La povertà è figlia di un modello di ricchezza che ci ha logorato, condizionato, stressato, e condotto a vite perennemente votate all’affannosa ricerca del denaro, del benessere materiale per vivere, in modo individuale, o di singola famiglia, il sogno di una società ricca e sovrabbondante di consumi, quanto povera di relazioni umane, di vicinanza, di solidarietà attiva. Milano è città simbolo della ricchezza e della povertà. Assume su di sé i volti della contraddizione e del contrasto indecente, il lusso da una parte, i senza dimora lì accanto. Le code alla mensa dei poveri, la ricerca di un sussidio, di un lavoro, la guerra tra poveri, nel vero senso della parola, con gli ultimi che hanno paura di quelli ancora più ultimi, che magari vengono da un paese lontano e speravano di trovare qui la soluzione dei loro problemi di miseria, e invece incontrano una miseria diversa, e si adattano alle nostre strade, ai nostri anfratti, alle rovine urbane, in centro e in periferia, diventando invisibili e grigi come le pietre consumate dall’umidità e dall’inquinamento.

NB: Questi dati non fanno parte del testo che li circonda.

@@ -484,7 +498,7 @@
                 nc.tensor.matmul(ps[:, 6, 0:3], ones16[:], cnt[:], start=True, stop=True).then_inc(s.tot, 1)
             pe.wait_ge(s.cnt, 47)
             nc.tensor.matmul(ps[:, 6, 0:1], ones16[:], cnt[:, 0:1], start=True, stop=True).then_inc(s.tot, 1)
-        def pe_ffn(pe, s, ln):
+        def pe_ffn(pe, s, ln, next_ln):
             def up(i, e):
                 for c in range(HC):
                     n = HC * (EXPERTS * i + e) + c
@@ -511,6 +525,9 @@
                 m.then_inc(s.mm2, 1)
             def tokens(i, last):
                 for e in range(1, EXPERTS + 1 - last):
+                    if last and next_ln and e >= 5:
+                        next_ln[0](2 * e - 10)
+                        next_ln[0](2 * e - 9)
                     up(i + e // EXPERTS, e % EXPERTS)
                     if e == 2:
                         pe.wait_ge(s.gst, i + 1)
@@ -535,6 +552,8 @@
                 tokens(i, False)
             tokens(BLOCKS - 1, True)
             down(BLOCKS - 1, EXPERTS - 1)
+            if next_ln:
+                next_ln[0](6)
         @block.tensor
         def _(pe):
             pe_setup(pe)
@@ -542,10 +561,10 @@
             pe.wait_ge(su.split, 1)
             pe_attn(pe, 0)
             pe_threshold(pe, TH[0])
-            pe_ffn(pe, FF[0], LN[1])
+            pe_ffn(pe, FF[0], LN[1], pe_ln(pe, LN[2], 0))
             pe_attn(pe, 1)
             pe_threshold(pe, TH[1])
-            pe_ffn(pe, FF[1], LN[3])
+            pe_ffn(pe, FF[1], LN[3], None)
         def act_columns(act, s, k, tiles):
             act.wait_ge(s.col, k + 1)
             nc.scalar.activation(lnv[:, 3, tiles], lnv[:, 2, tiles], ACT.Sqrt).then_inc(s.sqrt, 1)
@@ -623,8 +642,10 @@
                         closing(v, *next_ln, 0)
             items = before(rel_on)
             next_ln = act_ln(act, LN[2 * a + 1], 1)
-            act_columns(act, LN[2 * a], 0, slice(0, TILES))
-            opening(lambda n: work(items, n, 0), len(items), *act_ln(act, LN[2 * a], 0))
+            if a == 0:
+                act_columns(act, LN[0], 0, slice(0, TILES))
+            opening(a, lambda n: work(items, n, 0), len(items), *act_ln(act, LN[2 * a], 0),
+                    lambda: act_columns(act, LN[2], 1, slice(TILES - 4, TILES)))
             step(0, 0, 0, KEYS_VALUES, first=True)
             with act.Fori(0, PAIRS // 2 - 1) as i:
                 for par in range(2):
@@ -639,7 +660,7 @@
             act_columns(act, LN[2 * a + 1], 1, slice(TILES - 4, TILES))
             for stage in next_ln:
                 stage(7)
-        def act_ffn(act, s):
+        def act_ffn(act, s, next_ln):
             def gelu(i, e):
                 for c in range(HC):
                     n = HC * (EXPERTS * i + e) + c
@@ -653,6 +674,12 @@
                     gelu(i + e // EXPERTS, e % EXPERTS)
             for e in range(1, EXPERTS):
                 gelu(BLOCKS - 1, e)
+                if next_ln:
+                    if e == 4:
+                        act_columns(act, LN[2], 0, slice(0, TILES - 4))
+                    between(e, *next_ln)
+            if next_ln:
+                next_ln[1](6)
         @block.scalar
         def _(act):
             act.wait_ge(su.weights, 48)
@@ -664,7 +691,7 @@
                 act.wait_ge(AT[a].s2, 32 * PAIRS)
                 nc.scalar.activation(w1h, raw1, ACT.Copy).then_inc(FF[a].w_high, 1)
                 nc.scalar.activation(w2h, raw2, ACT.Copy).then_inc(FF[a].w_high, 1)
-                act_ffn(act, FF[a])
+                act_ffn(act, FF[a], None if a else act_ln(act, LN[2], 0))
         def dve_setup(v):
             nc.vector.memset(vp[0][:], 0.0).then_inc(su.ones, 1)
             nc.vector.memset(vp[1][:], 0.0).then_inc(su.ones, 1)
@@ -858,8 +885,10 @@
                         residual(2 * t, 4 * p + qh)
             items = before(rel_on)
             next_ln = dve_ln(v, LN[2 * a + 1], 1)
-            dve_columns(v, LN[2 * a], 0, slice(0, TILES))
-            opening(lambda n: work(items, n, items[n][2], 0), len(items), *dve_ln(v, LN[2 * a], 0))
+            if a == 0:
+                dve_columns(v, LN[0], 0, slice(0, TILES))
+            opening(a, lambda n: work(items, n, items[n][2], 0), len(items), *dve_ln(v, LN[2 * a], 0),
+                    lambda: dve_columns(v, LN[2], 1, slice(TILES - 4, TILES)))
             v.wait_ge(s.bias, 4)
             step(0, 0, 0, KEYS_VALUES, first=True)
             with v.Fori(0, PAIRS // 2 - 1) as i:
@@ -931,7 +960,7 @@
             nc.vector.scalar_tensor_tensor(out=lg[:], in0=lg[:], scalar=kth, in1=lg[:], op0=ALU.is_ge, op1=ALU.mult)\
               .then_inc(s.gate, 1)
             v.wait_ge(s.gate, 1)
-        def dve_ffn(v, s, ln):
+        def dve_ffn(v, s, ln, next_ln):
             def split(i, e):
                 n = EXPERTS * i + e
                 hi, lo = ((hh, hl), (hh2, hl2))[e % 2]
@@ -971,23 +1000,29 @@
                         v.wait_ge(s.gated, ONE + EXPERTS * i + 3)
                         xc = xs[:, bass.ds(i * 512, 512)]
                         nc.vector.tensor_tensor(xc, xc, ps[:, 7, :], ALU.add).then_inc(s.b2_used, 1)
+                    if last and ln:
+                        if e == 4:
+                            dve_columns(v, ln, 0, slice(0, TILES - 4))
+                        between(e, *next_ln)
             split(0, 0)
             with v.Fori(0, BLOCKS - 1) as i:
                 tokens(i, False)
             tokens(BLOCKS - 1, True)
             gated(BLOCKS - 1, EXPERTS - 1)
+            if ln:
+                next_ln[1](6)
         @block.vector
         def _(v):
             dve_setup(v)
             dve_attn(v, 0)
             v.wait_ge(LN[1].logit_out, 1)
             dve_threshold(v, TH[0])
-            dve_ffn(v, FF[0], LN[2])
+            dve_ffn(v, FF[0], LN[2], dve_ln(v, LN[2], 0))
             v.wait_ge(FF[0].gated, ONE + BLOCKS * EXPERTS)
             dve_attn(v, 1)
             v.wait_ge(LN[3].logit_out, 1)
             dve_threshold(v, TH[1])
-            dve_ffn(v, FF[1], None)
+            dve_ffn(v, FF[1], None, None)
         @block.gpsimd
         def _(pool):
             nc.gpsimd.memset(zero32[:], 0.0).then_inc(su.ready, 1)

La povertà assume i volti di persone giovani, si insinua assieme alla disabilità, all’invecchiamento, alla perdita di senso e di dignità. La povertà costringe a una umiltà che non conosciamo più da tempo. Il campanello del vicino che non vogliamo suonare per vergogna, quando una volta era normale dividere quel che si aveva, perché tanto la fortuna, si sa, gira veloce e spesso cambia direzione. Oggi la persona povera si sente in colpa, e comunque viene vissuta come colpevole della propria situazione. Il che contrasta con qualsiasi dato scientifico e sociologico, ma è sufficiente per entrare come pregiudizio nelle teste di chi, ostinatamente, crede di meritarsi un po’ di ricchezza in più, un benessere fragile ma colorato e divertente.

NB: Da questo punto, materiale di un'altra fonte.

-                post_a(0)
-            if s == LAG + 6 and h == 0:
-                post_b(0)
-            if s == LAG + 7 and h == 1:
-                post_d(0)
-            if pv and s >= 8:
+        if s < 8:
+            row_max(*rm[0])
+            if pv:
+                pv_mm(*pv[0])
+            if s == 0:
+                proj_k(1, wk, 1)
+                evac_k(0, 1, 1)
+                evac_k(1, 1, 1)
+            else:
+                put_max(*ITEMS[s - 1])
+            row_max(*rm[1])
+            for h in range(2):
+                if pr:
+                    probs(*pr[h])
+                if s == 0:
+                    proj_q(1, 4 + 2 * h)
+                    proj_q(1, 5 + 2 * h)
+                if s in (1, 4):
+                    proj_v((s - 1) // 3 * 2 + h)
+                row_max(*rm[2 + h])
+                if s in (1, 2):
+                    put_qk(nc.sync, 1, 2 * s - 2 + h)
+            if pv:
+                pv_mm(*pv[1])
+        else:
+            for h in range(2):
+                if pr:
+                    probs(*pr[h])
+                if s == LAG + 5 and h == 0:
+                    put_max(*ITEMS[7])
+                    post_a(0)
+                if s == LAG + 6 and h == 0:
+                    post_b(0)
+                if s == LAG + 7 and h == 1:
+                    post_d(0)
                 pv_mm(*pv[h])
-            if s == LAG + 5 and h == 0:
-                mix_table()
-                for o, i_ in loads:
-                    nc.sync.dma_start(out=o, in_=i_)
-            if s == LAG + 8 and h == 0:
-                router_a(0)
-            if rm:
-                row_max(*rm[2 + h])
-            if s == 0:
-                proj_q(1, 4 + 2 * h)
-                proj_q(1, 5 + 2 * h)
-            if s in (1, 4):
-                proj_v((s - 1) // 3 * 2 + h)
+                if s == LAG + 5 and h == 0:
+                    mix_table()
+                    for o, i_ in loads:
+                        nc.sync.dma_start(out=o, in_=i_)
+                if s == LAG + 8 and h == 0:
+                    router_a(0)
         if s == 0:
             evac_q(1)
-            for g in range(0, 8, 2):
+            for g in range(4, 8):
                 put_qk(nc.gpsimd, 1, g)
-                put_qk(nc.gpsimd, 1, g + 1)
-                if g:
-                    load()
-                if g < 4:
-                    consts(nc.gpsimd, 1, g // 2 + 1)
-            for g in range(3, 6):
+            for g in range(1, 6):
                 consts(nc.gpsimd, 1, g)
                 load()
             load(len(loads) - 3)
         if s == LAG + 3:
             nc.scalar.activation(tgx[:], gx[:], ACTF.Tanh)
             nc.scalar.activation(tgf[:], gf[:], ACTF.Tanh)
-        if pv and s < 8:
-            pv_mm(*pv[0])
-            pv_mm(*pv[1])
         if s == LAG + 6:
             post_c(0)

La povertà è perdita di speranza, di senso, di libertà di scelta. La povertà è la sconfitta di un Paese che ha saputo pure costruire un sistema di welfare vero, importante, pieno di buone leggi, ma con troppa burocrazia e compartimenti stagni. La povertà però si può vincere solo se ci crediamo tutti, e tutti insieme facciamo la nostra parte, senza presunzione, senza arroganza. Imparando da chi può indicarci la strada, prendendo le decisioni giuste, investendo adesso i soldi che servono, ma soprattutto creando una nuova comunità di cittadini. Milano può ancora indicare la strada, come tante volte in passato. Se non vinciamo la sfida della povertà, quale senso potrebbero avere gli altri traguardi, le altre frontiere? Quale significato potrebbe avere una metropoli delle eccellenze? O il successo di Expo?

Ecco domani  credo che starò ad ascoltare. Non ho la verità a portata di mano. Ma cercherò di capire.